### [Directions]
Find the lines below that contain the string "with". Copy each one.

(Source data)

┏━━

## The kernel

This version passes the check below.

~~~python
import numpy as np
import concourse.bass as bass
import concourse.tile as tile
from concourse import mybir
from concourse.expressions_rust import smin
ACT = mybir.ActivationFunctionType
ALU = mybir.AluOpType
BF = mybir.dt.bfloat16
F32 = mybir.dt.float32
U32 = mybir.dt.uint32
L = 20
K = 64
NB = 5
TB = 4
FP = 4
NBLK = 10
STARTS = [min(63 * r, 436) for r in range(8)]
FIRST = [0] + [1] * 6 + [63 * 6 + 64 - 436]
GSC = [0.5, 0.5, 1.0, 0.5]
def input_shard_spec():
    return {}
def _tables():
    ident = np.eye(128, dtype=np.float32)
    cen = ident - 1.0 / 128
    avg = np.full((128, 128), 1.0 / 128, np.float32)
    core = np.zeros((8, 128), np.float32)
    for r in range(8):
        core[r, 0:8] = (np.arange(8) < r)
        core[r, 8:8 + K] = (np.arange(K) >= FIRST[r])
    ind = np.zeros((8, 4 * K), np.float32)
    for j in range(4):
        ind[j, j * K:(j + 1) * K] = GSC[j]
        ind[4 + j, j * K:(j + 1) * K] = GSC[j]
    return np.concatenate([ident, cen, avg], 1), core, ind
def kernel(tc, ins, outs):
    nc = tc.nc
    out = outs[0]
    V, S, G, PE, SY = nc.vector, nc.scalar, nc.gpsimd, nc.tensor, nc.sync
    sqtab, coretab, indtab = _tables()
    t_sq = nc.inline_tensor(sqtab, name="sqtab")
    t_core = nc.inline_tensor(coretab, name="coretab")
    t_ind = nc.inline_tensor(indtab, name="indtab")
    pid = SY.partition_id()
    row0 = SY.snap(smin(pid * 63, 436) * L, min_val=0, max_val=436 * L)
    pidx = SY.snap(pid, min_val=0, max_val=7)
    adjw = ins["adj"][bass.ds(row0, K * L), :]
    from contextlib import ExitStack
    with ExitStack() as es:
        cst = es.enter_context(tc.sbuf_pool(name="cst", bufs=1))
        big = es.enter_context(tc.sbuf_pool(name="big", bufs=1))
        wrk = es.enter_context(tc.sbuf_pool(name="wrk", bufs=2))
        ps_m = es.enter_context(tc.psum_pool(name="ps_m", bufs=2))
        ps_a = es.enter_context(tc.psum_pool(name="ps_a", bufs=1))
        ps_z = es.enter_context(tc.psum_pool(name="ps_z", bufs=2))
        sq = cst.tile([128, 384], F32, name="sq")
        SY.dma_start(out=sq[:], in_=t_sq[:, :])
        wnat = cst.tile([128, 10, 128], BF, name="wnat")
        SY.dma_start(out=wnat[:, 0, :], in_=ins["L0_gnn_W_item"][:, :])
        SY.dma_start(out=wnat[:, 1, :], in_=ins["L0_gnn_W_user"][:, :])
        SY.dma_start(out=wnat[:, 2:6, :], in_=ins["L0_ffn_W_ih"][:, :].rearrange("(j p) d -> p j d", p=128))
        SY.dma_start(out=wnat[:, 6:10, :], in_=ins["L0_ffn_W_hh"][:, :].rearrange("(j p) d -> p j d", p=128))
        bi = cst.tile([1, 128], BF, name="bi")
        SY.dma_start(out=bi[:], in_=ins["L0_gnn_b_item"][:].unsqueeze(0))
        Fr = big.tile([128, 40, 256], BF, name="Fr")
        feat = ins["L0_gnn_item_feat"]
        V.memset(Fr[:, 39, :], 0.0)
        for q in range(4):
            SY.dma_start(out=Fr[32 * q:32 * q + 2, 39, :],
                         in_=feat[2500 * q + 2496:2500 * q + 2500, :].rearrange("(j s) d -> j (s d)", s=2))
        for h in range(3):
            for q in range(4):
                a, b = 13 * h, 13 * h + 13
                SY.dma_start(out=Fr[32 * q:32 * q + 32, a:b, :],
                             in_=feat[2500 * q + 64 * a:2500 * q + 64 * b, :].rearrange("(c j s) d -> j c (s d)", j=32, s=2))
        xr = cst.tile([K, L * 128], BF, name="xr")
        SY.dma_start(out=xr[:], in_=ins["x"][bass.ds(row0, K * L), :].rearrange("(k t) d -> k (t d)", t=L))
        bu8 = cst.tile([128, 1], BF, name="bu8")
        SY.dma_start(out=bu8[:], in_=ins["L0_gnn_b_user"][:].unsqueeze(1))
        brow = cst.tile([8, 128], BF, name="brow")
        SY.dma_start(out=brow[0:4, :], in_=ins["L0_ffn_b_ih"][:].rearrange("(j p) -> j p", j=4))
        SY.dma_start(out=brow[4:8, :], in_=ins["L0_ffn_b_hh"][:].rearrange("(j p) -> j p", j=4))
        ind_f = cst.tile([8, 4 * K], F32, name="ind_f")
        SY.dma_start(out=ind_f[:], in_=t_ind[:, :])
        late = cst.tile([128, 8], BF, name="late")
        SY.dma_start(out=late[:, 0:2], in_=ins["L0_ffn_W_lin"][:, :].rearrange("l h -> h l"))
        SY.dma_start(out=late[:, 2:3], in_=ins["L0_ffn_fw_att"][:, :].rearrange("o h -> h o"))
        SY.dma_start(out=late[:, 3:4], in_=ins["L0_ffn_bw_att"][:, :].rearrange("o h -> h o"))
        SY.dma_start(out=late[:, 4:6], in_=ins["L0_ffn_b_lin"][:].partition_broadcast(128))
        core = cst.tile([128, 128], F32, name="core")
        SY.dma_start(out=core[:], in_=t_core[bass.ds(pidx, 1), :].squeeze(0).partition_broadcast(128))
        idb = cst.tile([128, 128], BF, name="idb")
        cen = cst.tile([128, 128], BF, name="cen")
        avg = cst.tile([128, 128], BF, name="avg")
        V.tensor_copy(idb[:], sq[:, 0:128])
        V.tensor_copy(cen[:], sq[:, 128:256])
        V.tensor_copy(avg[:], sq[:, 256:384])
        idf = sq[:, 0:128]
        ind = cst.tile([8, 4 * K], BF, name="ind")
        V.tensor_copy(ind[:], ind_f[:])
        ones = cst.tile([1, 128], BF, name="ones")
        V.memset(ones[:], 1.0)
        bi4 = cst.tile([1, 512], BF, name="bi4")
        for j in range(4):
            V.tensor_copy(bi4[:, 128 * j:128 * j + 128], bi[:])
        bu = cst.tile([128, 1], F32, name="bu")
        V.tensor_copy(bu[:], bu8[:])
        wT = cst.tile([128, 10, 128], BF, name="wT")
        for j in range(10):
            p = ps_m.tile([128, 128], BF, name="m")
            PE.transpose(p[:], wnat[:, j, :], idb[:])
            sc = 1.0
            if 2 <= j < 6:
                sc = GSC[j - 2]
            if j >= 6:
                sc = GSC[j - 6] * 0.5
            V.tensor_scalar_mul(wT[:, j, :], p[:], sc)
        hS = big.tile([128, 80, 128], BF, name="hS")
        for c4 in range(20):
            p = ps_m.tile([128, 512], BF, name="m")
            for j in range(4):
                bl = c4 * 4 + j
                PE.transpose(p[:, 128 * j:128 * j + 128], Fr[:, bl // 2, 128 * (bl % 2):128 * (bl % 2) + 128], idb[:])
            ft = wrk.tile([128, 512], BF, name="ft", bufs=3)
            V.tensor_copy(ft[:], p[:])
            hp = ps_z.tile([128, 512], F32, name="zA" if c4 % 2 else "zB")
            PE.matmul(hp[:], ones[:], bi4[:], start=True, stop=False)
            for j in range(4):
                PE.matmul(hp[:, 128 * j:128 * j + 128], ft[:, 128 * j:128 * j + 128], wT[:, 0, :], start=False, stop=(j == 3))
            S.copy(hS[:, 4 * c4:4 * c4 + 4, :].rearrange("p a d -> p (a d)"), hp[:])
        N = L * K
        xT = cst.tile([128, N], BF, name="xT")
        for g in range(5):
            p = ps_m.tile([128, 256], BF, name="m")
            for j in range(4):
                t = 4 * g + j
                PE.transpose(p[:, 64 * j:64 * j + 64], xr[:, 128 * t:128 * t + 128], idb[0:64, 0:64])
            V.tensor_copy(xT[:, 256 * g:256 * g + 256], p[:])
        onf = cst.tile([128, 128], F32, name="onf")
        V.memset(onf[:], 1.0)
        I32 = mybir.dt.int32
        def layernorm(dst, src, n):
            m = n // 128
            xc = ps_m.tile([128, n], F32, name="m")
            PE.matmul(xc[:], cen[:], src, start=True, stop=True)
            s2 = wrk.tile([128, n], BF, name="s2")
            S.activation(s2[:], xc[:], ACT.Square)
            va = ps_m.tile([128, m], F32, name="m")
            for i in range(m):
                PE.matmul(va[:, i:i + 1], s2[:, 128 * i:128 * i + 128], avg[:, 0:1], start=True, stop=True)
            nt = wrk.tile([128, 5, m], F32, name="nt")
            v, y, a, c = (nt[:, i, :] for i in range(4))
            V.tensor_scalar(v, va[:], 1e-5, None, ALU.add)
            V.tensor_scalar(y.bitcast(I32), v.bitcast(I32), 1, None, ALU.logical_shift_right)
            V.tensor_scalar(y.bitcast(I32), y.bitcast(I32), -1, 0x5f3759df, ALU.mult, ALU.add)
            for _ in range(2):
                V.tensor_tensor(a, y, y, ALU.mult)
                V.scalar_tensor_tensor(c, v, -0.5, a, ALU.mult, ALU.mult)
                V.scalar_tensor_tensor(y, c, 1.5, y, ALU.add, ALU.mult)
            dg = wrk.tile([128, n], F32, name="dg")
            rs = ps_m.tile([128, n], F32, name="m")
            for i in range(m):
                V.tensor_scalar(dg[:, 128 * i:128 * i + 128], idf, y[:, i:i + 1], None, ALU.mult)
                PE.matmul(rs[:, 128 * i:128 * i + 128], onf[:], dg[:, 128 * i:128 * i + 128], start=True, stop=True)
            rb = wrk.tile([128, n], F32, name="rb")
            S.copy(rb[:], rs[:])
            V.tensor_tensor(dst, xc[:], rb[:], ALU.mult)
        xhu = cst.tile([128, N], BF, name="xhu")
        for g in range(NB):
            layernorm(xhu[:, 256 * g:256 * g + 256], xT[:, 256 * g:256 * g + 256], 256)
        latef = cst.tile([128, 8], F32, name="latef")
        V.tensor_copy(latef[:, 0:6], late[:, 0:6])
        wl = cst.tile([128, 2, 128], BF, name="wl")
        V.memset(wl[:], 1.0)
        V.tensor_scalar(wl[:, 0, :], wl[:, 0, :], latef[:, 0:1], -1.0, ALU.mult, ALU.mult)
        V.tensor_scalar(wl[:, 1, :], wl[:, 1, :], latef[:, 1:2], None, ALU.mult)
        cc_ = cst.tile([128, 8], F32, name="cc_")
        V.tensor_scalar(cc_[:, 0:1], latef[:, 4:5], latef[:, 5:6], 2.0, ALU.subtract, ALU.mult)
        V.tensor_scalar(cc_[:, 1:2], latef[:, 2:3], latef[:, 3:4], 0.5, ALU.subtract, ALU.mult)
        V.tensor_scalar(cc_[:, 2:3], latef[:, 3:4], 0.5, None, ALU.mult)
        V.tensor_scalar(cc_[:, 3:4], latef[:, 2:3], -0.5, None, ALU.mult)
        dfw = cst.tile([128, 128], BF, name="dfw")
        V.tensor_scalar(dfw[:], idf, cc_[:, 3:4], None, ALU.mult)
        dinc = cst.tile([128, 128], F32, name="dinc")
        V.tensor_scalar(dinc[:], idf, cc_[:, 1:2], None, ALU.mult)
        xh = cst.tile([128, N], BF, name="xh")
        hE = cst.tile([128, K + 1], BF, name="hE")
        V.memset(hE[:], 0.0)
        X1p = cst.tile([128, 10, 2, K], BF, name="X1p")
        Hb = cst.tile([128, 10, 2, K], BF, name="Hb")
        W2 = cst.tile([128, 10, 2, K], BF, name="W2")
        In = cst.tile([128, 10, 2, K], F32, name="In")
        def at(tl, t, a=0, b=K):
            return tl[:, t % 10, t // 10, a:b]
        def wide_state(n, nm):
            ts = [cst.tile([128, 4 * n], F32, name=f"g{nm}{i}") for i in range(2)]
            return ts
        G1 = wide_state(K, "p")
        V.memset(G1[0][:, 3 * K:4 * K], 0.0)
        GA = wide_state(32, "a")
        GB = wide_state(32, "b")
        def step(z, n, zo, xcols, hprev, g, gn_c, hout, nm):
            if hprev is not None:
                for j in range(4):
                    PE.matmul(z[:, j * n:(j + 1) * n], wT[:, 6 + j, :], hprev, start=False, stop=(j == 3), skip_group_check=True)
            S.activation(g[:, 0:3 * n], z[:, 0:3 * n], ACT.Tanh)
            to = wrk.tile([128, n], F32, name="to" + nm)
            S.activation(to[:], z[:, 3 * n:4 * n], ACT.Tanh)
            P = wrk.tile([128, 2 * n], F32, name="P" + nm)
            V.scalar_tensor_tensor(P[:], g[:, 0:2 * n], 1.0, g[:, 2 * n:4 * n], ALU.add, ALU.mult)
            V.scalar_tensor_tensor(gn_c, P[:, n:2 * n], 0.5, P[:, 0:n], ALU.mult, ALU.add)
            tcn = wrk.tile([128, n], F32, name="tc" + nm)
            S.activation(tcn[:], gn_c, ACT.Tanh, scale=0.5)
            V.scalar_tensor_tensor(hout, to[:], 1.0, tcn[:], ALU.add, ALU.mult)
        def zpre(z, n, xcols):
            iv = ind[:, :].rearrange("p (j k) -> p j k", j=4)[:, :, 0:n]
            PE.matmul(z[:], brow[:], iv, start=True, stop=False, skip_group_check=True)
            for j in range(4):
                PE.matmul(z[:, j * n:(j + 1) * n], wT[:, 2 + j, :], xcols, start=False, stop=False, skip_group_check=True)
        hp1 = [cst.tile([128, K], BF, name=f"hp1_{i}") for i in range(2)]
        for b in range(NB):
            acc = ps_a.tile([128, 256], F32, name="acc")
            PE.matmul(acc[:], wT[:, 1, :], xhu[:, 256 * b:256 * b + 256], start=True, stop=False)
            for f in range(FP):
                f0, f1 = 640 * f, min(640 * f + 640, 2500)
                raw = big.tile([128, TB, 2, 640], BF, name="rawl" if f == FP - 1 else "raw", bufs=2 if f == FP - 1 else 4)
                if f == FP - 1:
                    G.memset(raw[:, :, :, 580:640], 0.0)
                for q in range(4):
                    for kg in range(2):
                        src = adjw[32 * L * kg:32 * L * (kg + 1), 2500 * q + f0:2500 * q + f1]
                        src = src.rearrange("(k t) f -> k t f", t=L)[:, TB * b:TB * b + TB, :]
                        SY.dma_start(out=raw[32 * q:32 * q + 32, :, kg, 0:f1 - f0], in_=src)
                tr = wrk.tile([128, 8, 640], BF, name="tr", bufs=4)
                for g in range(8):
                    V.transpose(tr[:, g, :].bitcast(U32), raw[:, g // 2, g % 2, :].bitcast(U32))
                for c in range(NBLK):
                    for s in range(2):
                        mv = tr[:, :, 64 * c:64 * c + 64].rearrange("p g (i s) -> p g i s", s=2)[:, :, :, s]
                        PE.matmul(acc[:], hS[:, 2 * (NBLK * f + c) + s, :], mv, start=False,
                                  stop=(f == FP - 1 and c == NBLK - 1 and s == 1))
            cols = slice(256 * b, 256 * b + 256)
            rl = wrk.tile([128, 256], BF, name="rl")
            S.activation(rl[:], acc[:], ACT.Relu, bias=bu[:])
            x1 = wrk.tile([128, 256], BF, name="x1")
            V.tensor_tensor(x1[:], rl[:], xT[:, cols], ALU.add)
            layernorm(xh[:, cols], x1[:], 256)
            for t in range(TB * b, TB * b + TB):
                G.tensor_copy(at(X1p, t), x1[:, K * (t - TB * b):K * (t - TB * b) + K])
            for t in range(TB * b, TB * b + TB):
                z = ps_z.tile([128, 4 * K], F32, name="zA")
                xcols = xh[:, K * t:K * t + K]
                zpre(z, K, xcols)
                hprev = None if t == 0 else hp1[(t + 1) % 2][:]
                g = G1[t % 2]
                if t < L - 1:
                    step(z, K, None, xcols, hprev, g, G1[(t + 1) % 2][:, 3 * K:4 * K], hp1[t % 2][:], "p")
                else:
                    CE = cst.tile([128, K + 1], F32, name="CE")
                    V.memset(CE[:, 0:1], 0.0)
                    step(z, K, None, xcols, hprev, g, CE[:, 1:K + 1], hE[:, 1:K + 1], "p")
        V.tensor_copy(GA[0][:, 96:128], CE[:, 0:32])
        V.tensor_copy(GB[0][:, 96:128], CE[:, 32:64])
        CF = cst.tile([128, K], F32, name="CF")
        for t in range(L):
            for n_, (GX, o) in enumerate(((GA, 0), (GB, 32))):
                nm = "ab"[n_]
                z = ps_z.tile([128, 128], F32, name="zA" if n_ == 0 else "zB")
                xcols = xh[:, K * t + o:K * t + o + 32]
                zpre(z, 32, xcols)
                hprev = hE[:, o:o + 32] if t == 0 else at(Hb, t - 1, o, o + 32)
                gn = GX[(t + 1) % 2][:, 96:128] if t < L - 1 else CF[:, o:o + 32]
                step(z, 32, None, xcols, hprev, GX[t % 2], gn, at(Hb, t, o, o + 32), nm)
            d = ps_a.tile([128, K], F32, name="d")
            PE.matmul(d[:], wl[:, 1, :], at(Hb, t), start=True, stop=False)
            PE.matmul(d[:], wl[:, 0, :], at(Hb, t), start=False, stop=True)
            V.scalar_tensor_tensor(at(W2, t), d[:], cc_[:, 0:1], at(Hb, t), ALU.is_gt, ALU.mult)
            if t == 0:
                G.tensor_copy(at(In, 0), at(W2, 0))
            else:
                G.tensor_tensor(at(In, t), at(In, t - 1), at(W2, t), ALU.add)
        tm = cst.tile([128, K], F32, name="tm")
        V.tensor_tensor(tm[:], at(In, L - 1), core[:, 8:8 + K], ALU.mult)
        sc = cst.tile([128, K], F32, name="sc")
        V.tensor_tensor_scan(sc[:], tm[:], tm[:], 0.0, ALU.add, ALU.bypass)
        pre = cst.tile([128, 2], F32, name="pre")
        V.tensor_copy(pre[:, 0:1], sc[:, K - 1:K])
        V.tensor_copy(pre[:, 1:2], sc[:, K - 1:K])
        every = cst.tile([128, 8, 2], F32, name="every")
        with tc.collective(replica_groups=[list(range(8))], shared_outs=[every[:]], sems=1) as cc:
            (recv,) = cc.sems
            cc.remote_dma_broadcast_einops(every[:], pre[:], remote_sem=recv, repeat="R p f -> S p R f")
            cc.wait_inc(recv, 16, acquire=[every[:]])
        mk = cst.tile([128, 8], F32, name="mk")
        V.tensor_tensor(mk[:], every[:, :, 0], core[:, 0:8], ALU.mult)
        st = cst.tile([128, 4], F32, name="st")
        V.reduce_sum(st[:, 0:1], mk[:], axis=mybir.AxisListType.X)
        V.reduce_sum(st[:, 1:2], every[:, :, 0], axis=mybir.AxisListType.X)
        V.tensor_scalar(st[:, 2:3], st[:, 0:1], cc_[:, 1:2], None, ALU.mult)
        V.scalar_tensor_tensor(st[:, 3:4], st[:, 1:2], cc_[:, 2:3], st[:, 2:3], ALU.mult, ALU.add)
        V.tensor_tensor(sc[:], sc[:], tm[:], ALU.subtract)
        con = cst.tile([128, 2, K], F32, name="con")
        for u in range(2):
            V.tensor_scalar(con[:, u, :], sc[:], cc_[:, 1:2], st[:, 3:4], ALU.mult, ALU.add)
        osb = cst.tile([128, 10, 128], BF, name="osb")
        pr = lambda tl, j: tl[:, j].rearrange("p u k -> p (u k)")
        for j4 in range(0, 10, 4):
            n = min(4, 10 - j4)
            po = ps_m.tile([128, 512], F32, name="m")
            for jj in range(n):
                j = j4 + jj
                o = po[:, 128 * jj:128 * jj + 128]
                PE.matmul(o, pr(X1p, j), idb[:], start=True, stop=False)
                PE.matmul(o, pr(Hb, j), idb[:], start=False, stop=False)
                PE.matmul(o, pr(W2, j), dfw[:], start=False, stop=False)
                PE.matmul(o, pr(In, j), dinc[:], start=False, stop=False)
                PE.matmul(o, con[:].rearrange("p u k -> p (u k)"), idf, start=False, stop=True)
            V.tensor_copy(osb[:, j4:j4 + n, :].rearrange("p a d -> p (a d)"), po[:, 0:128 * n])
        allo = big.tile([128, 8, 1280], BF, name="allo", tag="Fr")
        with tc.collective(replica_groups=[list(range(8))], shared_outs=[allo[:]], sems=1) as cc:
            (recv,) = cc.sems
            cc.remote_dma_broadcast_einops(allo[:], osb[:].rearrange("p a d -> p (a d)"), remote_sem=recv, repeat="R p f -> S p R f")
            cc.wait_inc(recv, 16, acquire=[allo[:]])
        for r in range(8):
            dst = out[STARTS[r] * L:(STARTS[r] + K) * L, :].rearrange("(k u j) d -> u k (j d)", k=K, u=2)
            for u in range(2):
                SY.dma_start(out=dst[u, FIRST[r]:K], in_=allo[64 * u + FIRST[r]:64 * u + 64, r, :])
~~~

┗━━

### [Written answer]
    with ExitStack() as es:
        with tc.collective(replica_groups=[list(range(8))], shared_outs=[every[:]], sems=1) as cc:
        with tc.collective(replica_groups=[list(range(8))], shared_outs=[allo[:]], sems=1) as cc:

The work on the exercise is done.